Spectral line formation¶
Physical model¶
In pomme, we use Cartesian coordinates, \(\boldsymbol{x}=(x,y,z)\), and assume the line of sight to be along the positive \(z\)-axis, such that the plane of the sky corresponds to the \((x,y)\)-plane. Furthermore, we will assume that the observer is located at \(z=0\), and that the model box has a depth, \(L\), along the \(z\)-axis. Then, in the absence of radiation scattering, considering a single ray through the model (resulting in a single pixel in the observed image), the observed intensity at \(\boldsymbol{x}=(x,y,0)\), at frequency, \(\nu\), reads, \begin{equation*} \begin{split} I_{\text{obs}}(\nu; x, y) \ =& \ \, I_{\text{bdy}}(\nu; x, y) \, e^{-\tau_{\text{obs}}(\nu; \, x, y, L)} \\ & \ + \ \int_{0}^{L} \text{d}z \ \eta\big( \nu_{\text{com}}(\nu; \, x, y, z); \, x, y, z \big) \, e^{-\tau_{\text{obs}}(\nu; \, x, y, z)} , \end{split} \end{equation*} where we defined the intensity of the incoming radiation at the boundary, \(I_{\text{bdy}}(\nu; x, y)\), and the optical depth, \(\tau_{\text{obs}}\), in the observer frame between \((x,y,0)\) and \((x,y,z)\), as, \begin{equation*} \tau_{\text{obs}}(\nu; x, y, z) \ \equiv \ \int_{0}^{z} \text{d}z' \ \chi\big( \nu_{\text{com}}(\nu; \, x, y, z'); \, x, y, z' \big) . \end{equation*}
Since we look along the \(z\)-axis, the non-relativistic Doppler-shifted frequency in the co-moving frame is given by, \begin{equation*} \nu_{\text{com}}(\nu, \boldsymbol{x}) \ = \ \left( 1 + \frac{v_{z}(\boldsymbol{x})}{c} \right) \nu , \end{equation*} where, \(v_{z}(\boldsymbol{x})\), is the component of the velocity field along the line of sight, which we earlier already chose to be along the \(z\)-axis, and, \(c\), is the speed of light.
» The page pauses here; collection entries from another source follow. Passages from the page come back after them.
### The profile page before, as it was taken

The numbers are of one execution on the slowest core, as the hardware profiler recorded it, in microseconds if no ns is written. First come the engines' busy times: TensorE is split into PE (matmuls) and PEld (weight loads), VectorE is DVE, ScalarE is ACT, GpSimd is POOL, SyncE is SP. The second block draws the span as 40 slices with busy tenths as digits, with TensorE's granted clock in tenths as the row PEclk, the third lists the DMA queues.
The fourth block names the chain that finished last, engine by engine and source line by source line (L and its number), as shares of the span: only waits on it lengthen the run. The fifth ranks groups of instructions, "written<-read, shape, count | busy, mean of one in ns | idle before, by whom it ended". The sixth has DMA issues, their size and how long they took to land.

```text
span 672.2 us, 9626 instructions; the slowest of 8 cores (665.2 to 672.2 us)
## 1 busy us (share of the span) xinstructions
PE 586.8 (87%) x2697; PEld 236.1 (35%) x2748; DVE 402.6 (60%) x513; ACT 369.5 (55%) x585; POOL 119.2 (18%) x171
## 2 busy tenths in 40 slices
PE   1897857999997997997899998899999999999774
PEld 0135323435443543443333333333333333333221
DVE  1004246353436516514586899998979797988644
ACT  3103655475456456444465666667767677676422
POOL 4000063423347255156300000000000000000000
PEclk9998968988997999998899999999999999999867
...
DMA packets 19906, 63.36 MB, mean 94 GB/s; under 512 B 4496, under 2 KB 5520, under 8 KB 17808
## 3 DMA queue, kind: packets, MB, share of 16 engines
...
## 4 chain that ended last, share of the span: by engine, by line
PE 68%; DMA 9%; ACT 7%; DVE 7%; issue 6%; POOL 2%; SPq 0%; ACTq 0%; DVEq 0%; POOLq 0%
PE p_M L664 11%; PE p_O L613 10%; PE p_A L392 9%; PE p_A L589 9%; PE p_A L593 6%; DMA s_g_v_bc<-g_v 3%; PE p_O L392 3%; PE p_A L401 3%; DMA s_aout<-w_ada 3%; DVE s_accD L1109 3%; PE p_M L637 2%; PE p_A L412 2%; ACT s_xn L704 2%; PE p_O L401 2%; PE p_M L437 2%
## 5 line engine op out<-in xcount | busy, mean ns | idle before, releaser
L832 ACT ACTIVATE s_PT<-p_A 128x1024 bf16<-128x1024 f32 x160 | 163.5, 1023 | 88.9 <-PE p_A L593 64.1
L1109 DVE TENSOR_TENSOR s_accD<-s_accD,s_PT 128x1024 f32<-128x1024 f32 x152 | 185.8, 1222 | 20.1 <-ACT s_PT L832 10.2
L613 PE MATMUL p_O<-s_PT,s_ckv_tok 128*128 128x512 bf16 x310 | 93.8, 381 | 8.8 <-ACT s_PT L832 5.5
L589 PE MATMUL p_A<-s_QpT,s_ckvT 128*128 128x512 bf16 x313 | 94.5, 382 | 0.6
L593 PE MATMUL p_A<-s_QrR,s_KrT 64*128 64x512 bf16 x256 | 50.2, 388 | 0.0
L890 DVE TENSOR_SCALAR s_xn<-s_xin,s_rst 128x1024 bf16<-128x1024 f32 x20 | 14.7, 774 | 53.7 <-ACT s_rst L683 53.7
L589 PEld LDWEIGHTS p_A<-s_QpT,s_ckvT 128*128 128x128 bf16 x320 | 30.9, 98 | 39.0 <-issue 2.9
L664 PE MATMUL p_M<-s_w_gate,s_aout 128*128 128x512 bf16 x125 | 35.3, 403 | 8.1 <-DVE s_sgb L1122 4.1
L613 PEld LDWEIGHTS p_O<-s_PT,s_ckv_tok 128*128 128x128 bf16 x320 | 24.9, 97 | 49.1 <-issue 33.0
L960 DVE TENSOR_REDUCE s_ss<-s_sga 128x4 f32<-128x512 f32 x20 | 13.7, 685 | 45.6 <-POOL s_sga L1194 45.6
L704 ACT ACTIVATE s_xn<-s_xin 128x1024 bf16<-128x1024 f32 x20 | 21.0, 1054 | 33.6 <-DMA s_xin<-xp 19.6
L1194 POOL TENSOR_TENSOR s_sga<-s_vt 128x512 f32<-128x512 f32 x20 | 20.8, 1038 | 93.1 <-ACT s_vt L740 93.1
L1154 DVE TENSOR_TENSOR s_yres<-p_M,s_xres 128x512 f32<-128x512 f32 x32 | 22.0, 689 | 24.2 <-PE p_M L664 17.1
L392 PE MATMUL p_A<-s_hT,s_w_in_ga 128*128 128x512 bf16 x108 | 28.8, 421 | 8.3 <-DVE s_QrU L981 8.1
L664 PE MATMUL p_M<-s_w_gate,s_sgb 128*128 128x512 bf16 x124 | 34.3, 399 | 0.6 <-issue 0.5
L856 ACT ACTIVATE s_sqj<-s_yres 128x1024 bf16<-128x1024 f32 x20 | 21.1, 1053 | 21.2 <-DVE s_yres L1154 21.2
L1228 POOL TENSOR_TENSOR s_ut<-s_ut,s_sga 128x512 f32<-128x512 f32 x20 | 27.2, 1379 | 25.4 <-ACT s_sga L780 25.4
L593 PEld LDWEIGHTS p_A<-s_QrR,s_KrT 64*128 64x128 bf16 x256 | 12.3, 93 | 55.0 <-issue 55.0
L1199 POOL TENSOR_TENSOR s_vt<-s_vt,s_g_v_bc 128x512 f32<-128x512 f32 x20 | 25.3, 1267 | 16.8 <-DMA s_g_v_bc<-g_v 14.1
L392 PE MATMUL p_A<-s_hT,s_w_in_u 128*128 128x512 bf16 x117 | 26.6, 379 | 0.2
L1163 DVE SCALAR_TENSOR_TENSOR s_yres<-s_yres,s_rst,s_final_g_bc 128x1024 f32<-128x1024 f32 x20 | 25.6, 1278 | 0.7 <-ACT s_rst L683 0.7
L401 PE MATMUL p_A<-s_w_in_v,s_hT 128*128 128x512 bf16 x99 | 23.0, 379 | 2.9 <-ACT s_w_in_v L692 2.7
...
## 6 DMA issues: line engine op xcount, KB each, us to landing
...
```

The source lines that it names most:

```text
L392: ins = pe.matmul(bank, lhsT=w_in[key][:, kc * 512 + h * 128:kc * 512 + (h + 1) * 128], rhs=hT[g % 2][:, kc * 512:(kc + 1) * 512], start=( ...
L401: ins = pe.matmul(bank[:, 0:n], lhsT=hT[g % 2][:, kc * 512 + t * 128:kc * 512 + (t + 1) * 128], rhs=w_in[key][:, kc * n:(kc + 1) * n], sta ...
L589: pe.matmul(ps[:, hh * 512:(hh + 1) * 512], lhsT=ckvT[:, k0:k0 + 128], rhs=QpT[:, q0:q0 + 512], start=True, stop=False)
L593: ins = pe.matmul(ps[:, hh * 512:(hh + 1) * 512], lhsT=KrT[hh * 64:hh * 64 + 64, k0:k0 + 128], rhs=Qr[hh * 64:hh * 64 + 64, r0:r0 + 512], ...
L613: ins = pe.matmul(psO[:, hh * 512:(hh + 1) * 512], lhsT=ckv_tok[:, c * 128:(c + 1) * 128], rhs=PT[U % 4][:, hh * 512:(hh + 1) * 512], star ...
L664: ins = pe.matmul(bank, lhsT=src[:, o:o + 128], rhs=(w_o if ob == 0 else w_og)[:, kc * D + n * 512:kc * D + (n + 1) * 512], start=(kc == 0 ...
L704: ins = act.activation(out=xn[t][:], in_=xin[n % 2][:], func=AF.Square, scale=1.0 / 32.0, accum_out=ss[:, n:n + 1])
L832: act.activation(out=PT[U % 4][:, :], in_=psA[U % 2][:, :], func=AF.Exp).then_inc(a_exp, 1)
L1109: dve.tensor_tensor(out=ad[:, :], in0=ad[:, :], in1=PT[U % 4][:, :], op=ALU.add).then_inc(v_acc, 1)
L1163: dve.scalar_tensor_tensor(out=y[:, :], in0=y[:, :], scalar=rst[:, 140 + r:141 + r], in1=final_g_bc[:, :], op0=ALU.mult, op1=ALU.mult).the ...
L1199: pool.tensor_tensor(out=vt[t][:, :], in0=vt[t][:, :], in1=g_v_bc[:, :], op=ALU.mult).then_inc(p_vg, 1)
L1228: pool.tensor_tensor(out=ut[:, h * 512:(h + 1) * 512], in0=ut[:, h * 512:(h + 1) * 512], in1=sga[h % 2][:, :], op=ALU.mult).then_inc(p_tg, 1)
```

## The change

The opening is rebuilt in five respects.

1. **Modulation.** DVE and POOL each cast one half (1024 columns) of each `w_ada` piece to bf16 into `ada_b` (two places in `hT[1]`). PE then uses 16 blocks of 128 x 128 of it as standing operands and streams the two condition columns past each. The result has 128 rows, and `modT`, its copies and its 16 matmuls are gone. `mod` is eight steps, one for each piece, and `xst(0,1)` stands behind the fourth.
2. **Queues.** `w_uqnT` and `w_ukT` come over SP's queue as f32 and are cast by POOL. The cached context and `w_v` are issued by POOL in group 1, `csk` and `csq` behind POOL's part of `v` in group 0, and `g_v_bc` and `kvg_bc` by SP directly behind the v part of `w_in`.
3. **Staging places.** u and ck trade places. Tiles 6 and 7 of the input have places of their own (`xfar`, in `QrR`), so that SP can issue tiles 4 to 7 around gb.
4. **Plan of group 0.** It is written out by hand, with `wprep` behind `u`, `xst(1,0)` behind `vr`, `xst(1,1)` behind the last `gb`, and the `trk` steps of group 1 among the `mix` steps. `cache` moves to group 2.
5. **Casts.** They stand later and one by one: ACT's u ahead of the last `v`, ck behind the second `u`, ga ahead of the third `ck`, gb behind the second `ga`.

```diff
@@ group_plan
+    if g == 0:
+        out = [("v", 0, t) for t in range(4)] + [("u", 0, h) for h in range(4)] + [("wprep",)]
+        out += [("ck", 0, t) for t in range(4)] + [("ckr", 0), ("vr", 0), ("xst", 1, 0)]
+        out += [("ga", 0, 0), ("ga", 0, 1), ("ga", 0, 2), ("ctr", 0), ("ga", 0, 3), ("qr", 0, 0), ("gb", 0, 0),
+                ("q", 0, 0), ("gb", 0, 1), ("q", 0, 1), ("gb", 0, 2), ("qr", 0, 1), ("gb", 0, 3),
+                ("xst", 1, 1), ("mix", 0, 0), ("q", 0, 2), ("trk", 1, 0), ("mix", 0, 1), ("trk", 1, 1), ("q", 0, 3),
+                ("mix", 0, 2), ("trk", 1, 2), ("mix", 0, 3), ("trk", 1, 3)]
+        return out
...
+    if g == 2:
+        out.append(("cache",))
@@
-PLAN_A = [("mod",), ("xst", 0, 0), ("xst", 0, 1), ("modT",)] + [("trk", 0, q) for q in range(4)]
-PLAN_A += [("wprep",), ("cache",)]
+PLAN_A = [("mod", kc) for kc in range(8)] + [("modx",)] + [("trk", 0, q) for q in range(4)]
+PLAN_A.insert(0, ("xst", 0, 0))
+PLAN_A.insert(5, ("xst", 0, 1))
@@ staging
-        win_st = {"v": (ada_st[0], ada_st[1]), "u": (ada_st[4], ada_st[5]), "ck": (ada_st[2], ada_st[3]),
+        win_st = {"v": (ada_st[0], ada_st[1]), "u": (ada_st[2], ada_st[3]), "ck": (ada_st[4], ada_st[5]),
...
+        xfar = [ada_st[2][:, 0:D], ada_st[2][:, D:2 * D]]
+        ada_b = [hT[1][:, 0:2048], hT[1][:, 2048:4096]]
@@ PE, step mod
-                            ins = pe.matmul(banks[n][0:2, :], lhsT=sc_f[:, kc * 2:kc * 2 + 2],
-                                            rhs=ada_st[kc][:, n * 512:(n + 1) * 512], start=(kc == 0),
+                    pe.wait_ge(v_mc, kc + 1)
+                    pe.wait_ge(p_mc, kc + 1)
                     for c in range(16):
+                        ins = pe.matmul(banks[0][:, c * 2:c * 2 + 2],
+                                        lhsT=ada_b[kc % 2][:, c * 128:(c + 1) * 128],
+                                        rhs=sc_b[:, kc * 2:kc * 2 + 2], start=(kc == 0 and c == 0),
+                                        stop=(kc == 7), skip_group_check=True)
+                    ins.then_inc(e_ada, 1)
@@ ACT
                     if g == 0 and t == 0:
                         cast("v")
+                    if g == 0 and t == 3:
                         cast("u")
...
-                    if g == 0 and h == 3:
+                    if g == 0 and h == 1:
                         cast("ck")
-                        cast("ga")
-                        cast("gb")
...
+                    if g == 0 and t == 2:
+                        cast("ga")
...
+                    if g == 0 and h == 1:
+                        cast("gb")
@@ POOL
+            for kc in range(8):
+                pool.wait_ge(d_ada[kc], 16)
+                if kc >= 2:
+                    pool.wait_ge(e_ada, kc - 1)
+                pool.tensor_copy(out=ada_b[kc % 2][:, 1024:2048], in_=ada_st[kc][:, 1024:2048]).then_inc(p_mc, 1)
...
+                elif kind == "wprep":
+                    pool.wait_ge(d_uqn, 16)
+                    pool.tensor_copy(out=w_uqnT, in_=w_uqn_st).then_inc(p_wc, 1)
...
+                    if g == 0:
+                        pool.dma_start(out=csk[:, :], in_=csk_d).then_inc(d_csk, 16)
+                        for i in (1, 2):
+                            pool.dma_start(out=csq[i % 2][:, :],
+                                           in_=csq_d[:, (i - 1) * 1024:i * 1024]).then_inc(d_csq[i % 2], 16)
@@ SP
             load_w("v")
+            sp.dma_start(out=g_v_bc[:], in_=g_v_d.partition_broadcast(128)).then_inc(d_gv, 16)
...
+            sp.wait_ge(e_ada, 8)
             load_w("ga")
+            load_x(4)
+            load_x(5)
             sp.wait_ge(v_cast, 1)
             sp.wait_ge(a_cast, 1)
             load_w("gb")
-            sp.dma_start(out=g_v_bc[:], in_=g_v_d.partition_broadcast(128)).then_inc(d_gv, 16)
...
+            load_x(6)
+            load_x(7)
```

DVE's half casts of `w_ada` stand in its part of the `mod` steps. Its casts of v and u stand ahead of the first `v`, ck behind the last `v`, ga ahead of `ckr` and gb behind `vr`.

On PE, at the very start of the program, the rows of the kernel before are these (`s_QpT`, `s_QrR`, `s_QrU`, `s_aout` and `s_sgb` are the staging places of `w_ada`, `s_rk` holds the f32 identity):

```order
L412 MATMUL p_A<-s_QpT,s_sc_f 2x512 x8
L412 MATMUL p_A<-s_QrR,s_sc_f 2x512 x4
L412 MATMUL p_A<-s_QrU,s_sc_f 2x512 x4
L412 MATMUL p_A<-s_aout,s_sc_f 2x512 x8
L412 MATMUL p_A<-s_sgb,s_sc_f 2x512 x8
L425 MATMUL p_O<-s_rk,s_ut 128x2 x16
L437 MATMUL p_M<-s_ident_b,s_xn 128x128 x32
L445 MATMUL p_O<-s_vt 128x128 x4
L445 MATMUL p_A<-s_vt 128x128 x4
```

The above equations, known as the formal solution to the radiative transfer equation, express the monochromatic intensity, \(I_{\text{obs}}(\nu; x, y)\), observed along the \(z\)-axis, at \(z=0\), in terms of the monochromatic emissivity, \(\eta(\nu; \boldsymbol{x})\), and opacity, \(\chi(\nu; \boldsymbol{x})\), throughout the medium, along the line of sight. The numerical solution of these integrals is discussed below. When evaluating the emissivity and opacity, to account for Doppler shifts caused by the macroscopic motion of the medium along the line of sight, we shift all frequencies to the co-moving frame.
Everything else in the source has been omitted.